The retailers who said there was no chilled soup section were right. There wasn't one. But that's not a reason not to create it. That's the entire opportunity.
The buyers who said the consumer didn't want fresh soup were making an assumption based on a product that didn't exist yet. Of course consumers didn't want it. They had never tried it before. They didn't know it was possible. Give people something genuinely better than what they have, and they will want it. That's not optimism. That's how markets work.
The food safety concern was the only legitimate one, and we took it seriously. We solved it. We worked with chilled distribution specialists, we developed the right packaging, we got the shelf life right. It took time and it cost money. But it was a problem to be solved, not a wall to stop at.
THE THREE CONVENTIONAL WISDOM TAKES
1) "There's no market for it."
Translation: nobody has created the market yet. That's your job.
2) "The consumer doesn't want it."
Translation: the consumer hasn't been offered it yet. Let them decide.
3)"It can't be done."
Translation: nobody has figured out how to do it yet. Figure it out.
What you actually get by being first
When New Covent Garden Soup Co launched, we didn't just launch a product. We launched a category. And that distinction matters enormously because the brand that launches a category gets to define what that category means.
We got to decide what chilled soup looked like. What it cost. What the packaging said. What quality meant. What the consumer occasion was: lunch, not dinner at home.
All of that was ours to define, because there was nobody else in the room.
By the time competitors arrived (and they did arrive, quickly, once we'd proven the market) we had the head start, the distribution, the consumer loyalty, and the brand equity that comes from being the original.
We were the category.
Everything else was a challenger.
That's the prize for going first. You get to write the rules.
WHAT CATEGORY CREATION GIVES YOU
1) You define the standards. Quality, price, format, occasion. All yours to set.
2) You build the consumer habit. The first brand to create a behaviour owns that behaviour.
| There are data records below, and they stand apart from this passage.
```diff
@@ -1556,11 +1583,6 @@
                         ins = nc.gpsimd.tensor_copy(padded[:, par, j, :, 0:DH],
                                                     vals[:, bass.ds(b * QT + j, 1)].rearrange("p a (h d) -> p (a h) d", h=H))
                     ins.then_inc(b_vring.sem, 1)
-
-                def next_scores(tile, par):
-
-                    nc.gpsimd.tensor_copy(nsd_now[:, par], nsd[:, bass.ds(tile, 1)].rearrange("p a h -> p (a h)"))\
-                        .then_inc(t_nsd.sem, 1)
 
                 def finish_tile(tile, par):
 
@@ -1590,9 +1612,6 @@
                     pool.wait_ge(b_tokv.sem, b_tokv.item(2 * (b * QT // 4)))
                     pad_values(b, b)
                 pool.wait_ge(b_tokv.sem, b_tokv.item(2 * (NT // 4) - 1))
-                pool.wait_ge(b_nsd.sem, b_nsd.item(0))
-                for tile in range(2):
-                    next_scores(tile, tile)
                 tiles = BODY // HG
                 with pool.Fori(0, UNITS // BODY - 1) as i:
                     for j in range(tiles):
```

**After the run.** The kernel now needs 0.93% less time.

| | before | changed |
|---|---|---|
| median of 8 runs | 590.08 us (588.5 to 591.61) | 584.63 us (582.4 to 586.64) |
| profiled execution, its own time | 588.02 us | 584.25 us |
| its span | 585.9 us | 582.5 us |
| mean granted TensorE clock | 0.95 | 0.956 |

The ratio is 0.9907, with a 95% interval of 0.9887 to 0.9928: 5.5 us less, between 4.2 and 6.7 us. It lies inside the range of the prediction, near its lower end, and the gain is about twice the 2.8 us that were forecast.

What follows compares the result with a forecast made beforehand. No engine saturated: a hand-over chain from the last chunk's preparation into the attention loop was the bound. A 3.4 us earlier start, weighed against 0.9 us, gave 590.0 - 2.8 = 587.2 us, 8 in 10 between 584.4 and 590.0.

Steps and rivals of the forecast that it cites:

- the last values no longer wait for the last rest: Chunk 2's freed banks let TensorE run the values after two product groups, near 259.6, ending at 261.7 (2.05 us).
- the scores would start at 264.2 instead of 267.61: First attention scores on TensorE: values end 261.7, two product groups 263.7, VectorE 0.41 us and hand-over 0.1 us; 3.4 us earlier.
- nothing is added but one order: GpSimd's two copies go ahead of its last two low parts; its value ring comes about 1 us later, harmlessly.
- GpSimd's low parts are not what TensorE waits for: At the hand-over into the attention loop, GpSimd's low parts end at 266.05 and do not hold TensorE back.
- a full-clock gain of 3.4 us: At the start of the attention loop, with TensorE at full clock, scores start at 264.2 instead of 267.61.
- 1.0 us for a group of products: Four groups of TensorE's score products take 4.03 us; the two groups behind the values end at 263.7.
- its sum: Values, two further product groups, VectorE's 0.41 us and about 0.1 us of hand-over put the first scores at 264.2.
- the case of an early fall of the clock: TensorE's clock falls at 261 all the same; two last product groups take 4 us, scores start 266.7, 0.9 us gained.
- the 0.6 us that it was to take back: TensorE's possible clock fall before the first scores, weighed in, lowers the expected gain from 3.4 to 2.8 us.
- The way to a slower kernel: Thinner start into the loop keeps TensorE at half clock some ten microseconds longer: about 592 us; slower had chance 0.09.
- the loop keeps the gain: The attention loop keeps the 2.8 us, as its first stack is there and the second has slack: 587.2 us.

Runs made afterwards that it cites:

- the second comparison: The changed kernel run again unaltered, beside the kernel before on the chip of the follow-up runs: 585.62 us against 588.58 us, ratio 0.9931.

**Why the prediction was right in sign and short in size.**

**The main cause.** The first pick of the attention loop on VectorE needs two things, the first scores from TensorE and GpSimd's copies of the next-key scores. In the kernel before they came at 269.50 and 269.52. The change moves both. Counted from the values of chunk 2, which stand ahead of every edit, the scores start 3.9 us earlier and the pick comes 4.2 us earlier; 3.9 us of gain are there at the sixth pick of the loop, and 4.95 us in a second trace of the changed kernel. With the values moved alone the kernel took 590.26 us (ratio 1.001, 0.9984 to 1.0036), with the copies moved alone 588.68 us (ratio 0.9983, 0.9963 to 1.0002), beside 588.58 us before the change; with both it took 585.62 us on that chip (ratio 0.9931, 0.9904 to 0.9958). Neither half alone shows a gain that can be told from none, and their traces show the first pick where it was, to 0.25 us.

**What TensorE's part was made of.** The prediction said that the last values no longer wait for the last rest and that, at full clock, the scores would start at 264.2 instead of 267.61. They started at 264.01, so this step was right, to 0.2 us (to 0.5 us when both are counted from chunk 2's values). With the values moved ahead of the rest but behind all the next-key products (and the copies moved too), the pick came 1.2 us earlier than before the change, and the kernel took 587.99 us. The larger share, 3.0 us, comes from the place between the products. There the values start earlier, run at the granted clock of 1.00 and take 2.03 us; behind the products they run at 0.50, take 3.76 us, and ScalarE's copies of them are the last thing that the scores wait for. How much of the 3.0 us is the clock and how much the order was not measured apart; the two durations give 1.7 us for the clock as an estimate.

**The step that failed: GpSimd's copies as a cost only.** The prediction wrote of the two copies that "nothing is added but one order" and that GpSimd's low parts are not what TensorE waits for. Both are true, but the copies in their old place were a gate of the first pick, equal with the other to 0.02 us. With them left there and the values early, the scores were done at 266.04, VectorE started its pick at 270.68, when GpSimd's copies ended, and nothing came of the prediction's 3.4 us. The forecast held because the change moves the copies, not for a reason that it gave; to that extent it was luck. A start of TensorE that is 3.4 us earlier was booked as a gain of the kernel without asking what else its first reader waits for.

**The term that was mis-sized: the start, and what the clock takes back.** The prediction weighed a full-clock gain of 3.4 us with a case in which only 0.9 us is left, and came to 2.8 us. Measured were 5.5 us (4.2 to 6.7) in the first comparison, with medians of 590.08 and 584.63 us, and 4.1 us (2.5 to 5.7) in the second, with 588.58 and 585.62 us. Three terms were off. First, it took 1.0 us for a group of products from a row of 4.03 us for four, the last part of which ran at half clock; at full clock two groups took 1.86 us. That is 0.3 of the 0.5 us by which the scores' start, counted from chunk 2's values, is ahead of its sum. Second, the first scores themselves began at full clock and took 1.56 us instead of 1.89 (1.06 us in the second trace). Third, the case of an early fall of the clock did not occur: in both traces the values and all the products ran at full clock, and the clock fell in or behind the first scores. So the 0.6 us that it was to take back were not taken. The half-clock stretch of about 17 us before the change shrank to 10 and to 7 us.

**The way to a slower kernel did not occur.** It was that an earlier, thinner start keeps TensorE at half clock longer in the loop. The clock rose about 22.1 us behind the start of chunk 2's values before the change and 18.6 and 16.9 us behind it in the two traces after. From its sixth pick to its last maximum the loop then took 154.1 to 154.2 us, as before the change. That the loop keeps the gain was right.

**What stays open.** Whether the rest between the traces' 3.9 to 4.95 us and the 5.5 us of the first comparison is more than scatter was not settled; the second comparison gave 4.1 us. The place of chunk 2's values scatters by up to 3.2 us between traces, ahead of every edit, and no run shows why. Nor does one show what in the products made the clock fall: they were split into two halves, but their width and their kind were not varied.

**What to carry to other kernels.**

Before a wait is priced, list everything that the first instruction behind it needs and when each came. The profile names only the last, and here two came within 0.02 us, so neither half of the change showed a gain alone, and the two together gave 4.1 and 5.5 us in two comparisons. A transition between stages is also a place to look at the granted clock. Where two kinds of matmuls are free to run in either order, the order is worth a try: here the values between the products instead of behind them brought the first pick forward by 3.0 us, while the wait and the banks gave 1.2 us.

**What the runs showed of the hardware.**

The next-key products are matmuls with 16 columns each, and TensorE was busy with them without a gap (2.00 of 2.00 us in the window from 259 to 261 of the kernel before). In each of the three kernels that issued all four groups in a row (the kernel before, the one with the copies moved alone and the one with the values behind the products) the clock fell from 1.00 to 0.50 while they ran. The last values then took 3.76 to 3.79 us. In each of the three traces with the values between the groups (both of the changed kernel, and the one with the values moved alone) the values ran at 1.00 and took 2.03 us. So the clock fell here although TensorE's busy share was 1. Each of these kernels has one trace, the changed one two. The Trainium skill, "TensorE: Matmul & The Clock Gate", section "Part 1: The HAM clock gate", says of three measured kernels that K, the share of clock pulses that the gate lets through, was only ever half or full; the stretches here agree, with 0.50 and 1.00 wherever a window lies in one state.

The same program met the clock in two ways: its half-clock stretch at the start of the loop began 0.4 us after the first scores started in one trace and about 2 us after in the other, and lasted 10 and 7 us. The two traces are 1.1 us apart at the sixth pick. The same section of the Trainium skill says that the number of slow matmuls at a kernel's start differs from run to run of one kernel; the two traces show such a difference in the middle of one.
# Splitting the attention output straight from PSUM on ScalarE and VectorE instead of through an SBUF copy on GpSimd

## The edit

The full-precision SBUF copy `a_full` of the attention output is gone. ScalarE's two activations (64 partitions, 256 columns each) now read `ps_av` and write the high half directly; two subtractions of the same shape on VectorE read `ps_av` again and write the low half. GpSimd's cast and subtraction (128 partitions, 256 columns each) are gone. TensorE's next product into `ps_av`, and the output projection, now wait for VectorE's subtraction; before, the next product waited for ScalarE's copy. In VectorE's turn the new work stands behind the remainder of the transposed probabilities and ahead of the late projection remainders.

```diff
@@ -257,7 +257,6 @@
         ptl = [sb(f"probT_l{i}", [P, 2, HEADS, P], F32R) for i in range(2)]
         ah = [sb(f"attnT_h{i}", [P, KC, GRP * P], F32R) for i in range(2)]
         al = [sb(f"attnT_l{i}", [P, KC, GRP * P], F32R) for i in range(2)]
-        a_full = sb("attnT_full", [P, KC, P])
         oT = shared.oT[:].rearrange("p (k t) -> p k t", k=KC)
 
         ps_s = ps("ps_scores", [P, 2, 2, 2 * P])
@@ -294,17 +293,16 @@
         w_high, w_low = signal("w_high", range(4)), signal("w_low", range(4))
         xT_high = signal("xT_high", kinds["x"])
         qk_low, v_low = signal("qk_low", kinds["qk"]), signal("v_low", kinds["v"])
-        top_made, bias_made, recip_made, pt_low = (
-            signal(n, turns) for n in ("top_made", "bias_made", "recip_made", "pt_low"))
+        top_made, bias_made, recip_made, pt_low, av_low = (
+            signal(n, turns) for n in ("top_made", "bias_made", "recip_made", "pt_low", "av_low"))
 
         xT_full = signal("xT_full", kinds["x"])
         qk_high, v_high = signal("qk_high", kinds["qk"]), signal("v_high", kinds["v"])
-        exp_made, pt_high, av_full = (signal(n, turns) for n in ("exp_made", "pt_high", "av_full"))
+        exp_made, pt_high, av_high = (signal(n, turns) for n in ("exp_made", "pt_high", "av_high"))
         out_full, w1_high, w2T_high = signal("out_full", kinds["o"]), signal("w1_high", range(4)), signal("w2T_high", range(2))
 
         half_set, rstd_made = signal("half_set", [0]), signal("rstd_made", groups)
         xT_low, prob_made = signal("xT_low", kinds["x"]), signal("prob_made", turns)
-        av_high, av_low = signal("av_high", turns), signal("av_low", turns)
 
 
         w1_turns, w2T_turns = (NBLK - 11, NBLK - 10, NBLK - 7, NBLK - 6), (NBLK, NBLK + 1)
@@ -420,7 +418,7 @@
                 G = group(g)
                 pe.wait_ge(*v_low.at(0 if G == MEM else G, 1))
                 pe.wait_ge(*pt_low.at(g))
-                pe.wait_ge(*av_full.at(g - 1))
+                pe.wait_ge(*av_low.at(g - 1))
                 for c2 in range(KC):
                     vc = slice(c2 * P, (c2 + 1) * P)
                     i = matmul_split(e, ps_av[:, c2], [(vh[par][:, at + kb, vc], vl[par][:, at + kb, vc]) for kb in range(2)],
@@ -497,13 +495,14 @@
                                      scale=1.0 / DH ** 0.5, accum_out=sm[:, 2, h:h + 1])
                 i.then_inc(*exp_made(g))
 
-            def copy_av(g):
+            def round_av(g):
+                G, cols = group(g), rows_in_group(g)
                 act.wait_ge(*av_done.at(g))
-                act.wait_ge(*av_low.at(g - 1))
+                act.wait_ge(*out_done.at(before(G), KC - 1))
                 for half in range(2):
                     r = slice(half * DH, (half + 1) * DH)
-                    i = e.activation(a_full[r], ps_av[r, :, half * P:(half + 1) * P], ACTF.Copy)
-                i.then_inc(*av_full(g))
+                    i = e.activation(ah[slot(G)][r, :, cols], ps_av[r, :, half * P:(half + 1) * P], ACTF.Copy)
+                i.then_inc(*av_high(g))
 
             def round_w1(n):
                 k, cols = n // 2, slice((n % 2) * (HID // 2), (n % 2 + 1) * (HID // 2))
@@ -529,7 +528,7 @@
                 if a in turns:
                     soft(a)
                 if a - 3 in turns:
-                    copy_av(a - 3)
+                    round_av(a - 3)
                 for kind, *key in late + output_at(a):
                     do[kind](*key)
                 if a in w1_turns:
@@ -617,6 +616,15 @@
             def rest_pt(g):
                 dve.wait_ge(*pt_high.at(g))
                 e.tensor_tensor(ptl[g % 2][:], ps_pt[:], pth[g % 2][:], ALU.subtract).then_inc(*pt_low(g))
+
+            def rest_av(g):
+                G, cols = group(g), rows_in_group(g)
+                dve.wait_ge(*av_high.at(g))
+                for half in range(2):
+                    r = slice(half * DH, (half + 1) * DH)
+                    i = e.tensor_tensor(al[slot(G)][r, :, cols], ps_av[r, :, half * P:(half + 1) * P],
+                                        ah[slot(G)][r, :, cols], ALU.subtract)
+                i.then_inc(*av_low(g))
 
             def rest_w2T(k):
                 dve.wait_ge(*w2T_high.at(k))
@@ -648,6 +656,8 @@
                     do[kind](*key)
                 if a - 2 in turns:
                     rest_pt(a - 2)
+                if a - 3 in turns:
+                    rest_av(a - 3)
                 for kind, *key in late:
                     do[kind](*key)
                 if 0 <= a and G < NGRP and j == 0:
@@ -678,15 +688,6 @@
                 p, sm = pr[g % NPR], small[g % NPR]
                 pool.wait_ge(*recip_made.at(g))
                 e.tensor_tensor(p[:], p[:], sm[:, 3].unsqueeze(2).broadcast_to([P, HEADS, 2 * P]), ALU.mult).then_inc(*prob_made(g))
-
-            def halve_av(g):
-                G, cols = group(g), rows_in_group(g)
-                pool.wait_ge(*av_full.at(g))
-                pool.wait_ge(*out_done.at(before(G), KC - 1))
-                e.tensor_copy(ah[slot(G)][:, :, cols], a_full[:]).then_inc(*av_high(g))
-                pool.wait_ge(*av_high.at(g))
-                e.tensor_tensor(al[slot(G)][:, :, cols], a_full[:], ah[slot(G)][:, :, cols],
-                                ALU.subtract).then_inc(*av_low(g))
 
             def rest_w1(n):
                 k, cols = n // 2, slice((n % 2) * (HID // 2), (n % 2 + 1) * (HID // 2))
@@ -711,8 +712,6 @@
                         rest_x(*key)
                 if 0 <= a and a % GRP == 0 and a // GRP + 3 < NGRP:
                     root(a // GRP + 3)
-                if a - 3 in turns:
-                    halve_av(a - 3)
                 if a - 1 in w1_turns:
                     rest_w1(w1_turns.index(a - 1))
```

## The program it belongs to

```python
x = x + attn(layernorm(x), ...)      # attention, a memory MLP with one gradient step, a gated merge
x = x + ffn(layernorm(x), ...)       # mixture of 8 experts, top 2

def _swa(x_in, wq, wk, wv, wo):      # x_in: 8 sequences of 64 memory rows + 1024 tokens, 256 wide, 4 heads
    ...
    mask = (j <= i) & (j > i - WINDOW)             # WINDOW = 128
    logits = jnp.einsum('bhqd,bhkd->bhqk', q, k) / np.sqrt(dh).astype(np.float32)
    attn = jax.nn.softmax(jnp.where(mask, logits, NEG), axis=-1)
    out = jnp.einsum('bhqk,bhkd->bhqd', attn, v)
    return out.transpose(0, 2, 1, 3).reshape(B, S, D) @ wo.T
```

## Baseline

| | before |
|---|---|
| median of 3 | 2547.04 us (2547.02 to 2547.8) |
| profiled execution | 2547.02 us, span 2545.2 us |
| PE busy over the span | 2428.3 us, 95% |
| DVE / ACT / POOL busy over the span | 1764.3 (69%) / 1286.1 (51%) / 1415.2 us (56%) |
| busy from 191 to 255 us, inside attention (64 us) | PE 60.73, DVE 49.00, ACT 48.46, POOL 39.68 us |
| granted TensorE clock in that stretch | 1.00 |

3) You get the head start. By the time competitors arrive, you have distribution, loyalty, and a story they can't copy.
4) You become the reference point. Every competitor that follows will be compared to you. Not the other way around.
The cost of being first. And why it's worth it.
I'm not going to pretend it's easy. Being first is harder than entering an existing category. The path is less clear. There's no blueprint. You have to create the consumer habit as well as the product, which means more education, more sampling, more patience.
The retailers need convincing before there's proof. The buyers need a category argument for a category that doesn't exist yet. The food press needs to understand something new. All of that takes time and energy that a brand entering an established market doesn't have to spend.
But here's the thing. Entering an established category has its own costs - costs that are just as real and far less rewarding. You spend your entire marketing budget trying to take share from an incumbent who has more money, more distribution, and more consumer loyalty than you. Every pound you spend is a pound spent fighting. Every pound spent as a category pioneer is a pound spent building.
I know which I'd rather do.
THE TAKE
Before you decide which category you're entering, ask yourself this:
Am I entering this category because it's the right place for what I'm building or because it's the easiest place to explain what I'm building?
Those are very different answers. And they lead to very different businesses.
The most powerful brand positions are the ones nobody has taken yet.
Conventional wisdom will tell you they're available because they're impossible.
Sometimes that's true. But more often, they're available because nobody has had the conviction to go first.
Final thought
New Covent Garden Soup Co sold for £25 million in 1998.
The category we were told didn't exist became one of the most valuable sections in the UK chilled aisle.
Nobody ever got rich by listening to the people who said it couldn't be done.